I had the opportunity to preach to the youth on the 26th. I normally hate preaching at the church I'm based out of, but I love kids so I went at it with the intent I would anywhere else: To deliver a message I knew was from God, specifically for them.
The message was about the Altar. Man, what a broad topic! There are literally hundreds of angles you could come at this from, but the angle I wanted was simple: We as Christians have the amazing chance to put ourselves on the altar, which is a place that exists out of time and space in our hearts, and allow God to transform us, heal us, and get rid of crap that has attached itself to us. The altar is a message of transformation, of forgiveness, of grace. Basically, the altar encompasses the whole of the Christian faith, but specifically the connection with God that forges genuine inner renewal.
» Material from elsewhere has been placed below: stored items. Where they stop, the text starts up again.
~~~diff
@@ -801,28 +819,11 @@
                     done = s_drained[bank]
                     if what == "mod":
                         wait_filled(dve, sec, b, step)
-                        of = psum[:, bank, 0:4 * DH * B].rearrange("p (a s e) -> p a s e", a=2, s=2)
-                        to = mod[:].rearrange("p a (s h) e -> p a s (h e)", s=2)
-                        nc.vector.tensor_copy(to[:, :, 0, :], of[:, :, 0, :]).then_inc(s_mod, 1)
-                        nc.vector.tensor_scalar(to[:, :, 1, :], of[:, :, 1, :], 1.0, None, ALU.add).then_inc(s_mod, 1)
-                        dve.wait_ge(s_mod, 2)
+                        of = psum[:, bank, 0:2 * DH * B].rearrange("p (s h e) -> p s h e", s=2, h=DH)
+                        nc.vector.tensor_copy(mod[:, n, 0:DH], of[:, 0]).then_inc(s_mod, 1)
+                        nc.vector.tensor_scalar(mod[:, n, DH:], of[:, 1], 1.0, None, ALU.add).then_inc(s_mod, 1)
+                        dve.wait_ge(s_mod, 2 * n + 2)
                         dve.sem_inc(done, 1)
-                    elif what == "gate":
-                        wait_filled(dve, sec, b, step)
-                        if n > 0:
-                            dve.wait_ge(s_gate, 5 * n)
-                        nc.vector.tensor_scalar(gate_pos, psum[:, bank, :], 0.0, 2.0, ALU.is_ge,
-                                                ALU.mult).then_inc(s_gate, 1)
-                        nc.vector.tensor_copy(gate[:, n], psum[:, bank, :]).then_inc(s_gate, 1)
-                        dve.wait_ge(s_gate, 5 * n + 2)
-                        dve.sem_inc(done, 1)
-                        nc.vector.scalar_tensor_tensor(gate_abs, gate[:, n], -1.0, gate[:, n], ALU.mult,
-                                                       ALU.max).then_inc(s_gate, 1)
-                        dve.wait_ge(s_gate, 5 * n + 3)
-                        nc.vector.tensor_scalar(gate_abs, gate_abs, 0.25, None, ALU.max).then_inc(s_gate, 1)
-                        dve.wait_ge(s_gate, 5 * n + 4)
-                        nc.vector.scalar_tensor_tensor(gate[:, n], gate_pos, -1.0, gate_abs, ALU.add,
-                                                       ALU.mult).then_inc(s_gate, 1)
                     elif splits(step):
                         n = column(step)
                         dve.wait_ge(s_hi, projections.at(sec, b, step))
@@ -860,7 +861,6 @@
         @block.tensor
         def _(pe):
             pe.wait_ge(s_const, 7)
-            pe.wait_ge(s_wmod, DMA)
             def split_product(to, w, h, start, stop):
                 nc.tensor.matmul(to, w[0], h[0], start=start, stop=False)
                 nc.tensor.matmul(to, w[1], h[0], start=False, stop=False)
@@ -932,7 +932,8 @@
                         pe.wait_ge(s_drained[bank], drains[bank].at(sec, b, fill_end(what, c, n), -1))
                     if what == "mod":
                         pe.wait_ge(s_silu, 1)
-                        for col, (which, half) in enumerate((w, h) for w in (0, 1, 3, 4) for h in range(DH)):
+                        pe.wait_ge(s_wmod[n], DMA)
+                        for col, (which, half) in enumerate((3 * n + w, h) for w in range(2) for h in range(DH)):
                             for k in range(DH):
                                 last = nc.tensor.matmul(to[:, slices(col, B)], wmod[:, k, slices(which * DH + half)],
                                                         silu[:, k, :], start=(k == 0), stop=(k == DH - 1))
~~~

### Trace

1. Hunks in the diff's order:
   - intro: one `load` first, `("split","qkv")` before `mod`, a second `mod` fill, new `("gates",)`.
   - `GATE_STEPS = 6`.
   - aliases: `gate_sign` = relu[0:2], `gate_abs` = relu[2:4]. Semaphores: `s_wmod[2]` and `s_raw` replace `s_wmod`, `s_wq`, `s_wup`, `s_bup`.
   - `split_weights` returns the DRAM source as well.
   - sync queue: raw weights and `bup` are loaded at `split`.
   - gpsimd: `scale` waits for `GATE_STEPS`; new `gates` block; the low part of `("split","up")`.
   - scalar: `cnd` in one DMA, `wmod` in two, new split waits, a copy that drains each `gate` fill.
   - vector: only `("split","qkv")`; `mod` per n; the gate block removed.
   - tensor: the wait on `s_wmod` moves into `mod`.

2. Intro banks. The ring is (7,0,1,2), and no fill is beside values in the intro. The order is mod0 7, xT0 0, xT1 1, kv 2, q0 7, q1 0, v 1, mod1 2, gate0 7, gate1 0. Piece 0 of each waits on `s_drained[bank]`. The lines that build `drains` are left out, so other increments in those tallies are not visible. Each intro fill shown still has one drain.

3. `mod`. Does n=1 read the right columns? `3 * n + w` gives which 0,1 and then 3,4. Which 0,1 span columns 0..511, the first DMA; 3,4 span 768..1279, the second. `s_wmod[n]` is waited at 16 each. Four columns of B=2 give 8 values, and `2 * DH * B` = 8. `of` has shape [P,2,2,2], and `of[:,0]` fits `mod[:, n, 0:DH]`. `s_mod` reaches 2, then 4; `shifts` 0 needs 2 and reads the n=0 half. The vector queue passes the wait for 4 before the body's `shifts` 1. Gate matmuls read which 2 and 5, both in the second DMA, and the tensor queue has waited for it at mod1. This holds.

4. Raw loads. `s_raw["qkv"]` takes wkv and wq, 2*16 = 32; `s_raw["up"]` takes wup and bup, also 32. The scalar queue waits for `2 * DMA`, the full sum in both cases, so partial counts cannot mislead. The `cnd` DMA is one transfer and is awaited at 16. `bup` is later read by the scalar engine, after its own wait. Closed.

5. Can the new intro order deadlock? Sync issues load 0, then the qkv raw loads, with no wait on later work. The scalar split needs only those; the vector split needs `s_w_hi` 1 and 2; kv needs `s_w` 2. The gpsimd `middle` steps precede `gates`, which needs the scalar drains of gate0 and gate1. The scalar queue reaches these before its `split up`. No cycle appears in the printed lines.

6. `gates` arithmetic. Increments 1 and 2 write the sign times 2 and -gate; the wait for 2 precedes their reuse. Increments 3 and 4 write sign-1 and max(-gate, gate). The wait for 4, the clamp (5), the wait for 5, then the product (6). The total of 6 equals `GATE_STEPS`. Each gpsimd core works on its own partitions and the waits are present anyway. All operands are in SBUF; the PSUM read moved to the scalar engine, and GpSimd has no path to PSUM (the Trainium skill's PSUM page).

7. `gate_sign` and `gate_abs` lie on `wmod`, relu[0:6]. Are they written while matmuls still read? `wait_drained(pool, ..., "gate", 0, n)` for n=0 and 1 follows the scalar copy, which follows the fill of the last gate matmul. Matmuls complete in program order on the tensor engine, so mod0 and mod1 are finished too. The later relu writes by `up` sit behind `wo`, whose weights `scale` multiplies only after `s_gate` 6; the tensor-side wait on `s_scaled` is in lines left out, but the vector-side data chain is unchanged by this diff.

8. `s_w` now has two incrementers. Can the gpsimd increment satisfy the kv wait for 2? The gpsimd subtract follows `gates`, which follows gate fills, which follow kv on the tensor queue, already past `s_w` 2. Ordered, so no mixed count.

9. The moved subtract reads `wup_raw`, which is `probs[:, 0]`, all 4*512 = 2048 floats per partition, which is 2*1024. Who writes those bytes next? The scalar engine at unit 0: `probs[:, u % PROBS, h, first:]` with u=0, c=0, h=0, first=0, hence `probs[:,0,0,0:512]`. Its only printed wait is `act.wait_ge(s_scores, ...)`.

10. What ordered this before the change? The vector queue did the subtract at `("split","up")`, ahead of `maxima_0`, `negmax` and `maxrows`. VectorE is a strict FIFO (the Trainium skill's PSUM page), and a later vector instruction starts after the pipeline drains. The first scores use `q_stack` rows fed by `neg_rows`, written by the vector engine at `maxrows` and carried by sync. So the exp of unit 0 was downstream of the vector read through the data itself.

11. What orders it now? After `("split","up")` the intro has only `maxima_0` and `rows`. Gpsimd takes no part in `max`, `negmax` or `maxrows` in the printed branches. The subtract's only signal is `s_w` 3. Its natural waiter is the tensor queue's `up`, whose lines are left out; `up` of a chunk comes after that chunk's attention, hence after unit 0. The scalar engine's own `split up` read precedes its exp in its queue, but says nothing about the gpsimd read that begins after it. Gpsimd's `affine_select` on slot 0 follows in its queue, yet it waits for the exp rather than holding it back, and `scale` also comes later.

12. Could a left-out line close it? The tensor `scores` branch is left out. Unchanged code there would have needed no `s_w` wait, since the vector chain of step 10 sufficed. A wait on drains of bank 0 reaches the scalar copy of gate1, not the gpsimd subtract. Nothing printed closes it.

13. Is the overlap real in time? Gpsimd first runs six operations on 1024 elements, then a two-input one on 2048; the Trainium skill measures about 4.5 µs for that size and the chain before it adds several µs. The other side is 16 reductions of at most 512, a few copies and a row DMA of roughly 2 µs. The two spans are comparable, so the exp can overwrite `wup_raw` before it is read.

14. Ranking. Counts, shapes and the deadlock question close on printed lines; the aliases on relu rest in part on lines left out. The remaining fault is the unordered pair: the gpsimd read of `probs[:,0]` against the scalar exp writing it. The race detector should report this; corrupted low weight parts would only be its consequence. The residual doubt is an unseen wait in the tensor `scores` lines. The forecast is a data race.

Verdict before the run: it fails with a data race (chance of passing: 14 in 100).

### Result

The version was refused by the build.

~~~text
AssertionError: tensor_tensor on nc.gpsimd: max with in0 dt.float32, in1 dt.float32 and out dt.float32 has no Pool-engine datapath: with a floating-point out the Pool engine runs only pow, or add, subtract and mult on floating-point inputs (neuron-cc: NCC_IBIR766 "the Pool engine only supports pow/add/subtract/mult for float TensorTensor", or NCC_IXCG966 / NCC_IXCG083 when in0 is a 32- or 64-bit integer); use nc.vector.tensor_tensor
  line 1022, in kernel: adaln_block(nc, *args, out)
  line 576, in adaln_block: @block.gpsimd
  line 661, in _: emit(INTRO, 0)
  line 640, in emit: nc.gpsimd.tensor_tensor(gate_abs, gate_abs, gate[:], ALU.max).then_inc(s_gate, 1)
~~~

But as complex as what I just wrote might sound (due to bad writing!), the altar is more about desire than anything. I want to see our entire church, adults and youth, with a desire for God. And I want to see that desire come out in services. I want our physical altars to be flooded with people seeking a God moment. I want the front of our church to be flooded with believers seeking a deeper walk with Christ. I want to see sinners at the altar crying out to God to save and chance them. I guess what I want to see, really, is raw, pure, motivated interaction with God. The altar is the place where bad theology goes away. It's the place where intentions are washed. It's a place that you can't teach.
Which is why we struggle. You can't teach the altar directly. You can show through example. But when you talk about it, when you've bathed in God's presence on the altar... talking about it seems like a fairy tale - and we're not good at writing those anymore.
God, show yourself to our students on the altar! Draw them to the ultimate altar - the cross!
2 comments:
I guess I would disagree with your assertion that the altar is central to the Christian faith. In fact, the altar was central to the Jewish faith represented in the first/second temple periods (OT/NT). However, the beauty of the cross was that rather than being centralized around the Jerusalem Temple Altar, Christianity was now centered around the person of the Crucified God.
It is true that we must be hungry for interaction with God, but altars and altar calls are far more individualistic in 21st cent. NA than in the scriptures of the NT. Instead of the place where bad theology is washed away, imo it is the place where bad theology happens.
How can we experience God in a communal sense? How can we experience life change in a communal sense? What does it look like for the NT people of God to experience God, and do our services at present reflect that?
Our services don't reflect the altar, honestly. If you read that the altar is the place at the front of the church, then I did a bad job saying what I was meaning - and I'll admit, this blog was hasty.
Rather, look to my ending phrase, that we have to draw people to the ultimate altar, which is the cross. That is central. Looking then to ourselves as the new temples (individual believers) and the temple being a direct conversion from the Jewish faith, as in the place God communes with his creation and dwells, and the typeology is even clearer.
Then you get to Romans 12:1 calling for us to offer ourselves as living sacrfices, and you can clearly see that "yes, the altar is relevent in the New Testament."
I always tell students that they can make an altar wherever they are and God will alter them on it. The altar is symbolic, and really it's just a way of saying "come on guys, commune with God. Focus on him intensely. Let him in!" It's nice though, because it's something that they can picture, it's something that you can use to convey a spiritual principle.
And if the altar is too individualistic, then we need to do a better job getting people on their altar.